2.2 pathological Observation of nasal mucosa

When rat nasal mucosa was observed under an optical microscope at a magnification of 100, the thickening of turbinate mucosal epithelium and the massive proliferation of mucus glands (indicated by arrows) were observed in the model group (fig. 4) compared with the normal group (fig. 3), which exhibited typical pathological features of allergic rhinitis. The swelling and congestion degree of mucous membranes of the clove yellow group (figure 5) and the positive control group (figure 6) is lower, the mucous gland hyperplasia is obviously reduced, the effect of the clove yellow group for reducing the mucous glands is better than that of the positive control group, and the effect of the eugenol group (figure 7) and the effect of the astragalus total saponin group (figure 8) show that the pathology is not improved as compared with that of the clove yellow group.

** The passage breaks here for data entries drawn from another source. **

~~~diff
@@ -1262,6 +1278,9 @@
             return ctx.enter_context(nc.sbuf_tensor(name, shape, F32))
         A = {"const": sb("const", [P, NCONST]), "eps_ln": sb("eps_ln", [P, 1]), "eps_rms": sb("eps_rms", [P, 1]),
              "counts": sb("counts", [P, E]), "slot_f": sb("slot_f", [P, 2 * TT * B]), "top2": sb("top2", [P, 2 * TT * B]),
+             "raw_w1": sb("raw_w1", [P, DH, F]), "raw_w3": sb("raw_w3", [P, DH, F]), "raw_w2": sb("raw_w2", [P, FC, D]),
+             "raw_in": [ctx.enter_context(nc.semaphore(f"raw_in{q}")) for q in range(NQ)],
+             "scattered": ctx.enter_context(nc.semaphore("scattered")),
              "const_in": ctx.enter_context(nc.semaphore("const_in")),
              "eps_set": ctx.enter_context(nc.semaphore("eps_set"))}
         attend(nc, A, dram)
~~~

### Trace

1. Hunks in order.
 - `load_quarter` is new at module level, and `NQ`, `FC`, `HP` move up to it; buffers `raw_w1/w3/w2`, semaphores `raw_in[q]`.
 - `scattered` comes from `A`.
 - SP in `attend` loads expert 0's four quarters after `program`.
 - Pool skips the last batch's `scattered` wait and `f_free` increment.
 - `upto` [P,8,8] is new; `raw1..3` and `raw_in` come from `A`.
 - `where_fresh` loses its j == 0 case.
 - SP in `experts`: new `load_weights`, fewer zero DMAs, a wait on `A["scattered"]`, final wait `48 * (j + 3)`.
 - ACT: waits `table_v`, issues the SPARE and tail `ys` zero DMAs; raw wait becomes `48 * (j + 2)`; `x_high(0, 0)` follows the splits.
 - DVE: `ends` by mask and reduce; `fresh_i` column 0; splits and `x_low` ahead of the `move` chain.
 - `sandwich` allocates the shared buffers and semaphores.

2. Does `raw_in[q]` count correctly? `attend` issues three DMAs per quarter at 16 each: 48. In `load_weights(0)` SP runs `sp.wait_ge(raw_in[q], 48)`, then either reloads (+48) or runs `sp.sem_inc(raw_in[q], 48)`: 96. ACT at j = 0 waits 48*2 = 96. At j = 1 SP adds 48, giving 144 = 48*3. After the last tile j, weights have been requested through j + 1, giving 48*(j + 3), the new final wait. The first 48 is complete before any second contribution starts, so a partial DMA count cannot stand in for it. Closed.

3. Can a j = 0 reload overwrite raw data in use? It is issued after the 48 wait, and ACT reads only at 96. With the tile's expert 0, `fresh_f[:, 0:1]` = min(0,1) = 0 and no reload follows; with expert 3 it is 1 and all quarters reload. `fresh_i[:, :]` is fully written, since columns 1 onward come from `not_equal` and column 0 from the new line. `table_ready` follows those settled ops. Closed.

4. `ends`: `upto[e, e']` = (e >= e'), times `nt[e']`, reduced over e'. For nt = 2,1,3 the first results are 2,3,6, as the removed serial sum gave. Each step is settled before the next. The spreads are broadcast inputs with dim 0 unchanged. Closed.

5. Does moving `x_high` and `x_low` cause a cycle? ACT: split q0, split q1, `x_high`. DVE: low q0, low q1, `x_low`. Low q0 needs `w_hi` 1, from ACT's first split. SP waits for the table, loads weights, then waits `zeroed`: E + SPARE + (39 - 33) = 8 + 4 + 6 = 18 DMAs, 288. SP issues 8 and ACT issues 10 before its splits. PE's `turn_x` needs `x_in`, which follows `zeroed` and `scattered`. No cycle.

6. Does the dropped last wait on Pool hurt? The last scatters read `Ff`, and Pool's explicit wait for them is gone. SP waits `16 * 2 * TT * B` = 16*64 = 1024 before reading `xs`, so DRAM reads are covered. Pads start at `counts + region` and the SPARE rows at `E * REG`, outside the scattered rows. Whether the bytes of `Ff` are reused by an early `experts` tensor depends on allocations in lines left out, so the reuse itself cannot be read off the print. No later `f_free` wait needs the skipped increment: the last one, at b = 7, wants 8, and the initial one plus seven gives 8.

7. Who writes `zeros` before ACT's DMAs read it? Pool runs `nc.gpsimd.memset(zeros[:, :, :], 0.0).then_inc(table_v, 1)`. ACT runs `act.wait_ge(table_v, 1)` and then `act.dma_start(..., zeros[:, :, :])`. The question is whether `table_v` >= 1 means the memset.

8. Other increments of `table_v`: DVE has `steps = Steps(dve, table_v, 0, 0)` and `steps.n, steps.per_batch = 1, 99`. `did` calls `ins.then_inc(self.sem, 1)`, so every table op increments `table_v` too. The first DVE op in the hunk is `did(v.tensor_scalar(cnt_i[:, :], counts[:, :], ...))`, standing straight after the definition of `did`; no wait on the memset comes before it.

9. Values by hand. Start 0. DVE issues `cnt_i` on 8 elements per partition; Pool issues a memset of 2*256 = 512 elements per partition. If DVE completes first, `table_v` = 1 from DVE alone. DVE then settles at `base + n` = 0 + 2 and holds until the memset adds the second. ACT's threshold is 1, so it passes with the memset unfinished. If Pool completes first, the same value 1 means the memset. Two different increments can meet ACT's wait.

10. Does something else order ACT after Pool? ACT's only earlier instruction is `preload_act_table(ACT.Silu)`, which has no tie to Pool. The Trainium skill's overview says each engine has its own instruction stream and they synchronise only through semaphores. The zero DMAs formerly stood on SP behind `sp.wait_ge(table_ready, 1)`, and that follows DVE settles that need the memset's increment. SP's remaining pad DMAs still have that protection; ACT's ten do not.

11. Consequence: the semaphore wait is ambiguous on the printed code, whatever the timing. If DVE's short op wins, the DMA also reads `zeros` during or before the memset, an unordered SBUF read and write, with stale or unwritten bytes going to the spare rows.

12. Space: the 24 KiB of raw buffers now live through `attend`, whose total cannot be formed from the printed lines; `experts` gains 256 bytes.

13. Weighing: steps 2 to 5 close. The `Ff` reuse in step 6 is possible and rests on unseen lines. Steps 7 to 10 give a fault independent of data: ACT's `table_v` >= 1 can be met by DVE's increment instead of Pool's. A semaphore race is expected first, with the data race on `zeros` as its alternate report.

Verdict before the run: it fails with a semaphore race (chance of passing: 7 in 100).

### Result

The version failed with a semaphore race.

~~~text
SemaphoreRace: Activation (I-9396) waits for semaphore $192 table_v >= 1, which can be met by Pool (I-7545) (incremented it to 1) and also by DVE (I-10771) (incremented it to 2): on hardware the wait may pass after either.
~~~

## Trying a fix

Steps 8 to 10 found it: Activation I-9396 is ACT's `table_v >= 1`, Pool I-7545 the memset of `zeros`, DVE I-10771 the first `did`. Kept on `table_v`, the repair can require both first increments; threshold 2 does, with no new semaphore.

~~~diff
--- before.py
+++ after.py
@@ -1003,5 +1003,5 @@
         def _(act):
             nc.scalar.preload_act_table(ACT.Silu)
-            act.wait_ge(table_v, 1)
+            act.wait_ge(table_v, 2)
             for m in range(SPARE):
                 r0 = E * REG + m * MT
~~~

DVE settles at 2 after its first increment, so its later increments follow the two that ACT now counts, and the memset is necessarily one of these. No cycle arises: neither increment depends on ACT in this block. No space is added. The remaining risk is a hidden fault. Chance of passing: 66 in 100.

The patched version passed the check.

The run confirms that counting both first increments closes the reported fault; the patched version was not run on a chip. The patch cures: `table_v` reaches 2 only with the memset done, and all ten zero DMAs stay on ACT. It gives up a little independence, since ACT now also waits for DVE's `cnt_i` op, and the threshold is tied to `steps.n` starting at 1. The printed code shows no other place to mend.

2.3 immunohistochemical pathological observation of the secreted mucin MUC5AC of the nasal mucosa

Compared with the normal nasal mucosa (FIG. 9), the brown-yellow mucin MUC5AC positive reaction product of the model group (FIG. 10) was significantly increased. Compared with the model group, the positive control group (figure 12), the radix astragali total saponin group (figure 14), the eugenol group (figure 13) and the clove yellow group (figure 11) can reduce MUC5AC positive reaction products, wherein the clove yellow group is most obvious, which shows that the radix astragali total saponin and eugenol are combined to play a synergistic effect.

Effect example 2 population test

1. Grouping

The allergic rhinitis patients are divided into two groups, namely a positive control group and a yellow-butyl group, and 20 patients respectively. The Western diagnosis standard of allergic rhinitis refers to the diagnosis standard in the guidance 2015 for diagnosis and treatment of allergic rhinitis.

2. Medicine

Triamcinolone acetonide nasal spray (Jiangxi Zhenshiming pharmaceutical Co., Ltd., lot No. 191104) was used for the positive control group, and a self-made nasal spray (containing eugenol and total saponins of Astragalus membranaceus, prepared by the method of example 1) was used for the butylbenzene group.

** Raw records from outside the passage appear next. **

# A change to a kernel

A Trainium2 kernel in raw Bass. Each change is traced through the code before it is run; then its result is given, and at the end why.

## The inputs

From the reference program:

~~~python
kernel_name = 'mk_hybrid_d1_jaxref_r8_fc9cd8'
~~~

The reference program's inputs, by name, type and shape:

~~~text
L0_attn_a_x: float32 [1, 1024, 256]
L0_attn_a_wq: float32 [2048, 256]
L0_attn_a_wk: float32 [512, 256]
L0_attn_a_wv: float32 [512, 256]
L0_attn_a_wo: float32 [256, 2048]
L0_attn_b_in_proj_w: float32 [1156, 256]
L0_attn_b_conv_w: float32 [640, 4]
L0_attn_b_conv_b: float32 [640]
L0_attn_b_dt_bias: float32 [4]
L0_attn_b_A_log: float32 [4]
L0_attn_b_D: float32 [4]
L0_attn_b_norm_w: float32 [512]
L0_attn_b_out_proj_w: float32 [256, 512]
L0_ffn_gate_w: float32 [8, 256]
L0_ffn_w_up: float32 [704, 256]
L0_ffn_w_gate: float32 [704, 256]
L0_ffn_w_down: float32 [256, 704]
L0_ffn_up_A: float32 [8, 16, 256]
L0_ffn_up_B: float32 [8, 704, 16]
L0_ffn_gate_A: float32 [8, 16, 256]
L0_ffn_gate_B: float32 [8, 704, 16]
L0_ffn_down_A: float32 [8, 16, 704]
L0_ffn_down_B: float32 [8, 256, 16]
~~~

The nasal sprays were applied 3 times per day in the morning, at noon and evening, and 2 sprays per nostril. The treatment course is 2 weeks.

3. Evaluation criteria

Refer to the diagnosis and treatment principles and recommended protocol of allergic rhinitis (2004, Lanzhou) to determine the therapeutic efficacy. And (3) curing: the symptoms completely disappeared, and the symptom score was 0; the effect is shown: the reduction of symptom score is more than or equal to 65%; the method has the following advantages: the reduction of symptom score is 26-65%; and (4) invalidation: the reduction in symptom score is less than or equal to 25%.

4. Statistical treatment

Statistical analysis is carried out by using SPSS 24.0 software, the measurement data are expressed by mean plus or minus standard deviation, the comparison among groups is carried out by using an independent sample t test, the counting data are expressed by percentage (%) and are statistically significant by using chi-square test, and the difference is P < 0.05.

5. Results

Comparison of clinical efficacy in two groups of patients

The butyl yellow group has quick response, and can take effect 1-3 minutes after being sprayed;

after 2 weeks of treatment, the total effective rate of the yellow-tinged group is 95%, the positive control group is 85%, particularly in the aspect of cure rate, the yellow-tinged group is obviously superior to the positive control group, and the difference has statistical significance (P is less than 0.05). See table 2.

TABLE 2 results of clinical efficacy of the positive control group and the Dinghuang group

P <0.05 compared to positive control group.

The above embodiments are preferred embodiments of the present invention, but the present invention is not limited to the above embodiments, and any other changes, modifications, substitutions, combinations, and simplifications which do not depart from the spirit and principle of the present invention should be construed as equivalents thereof, and all such changes, modifications, substitutions, combinations, and simplifications are intended to be included in the scope of the present invention.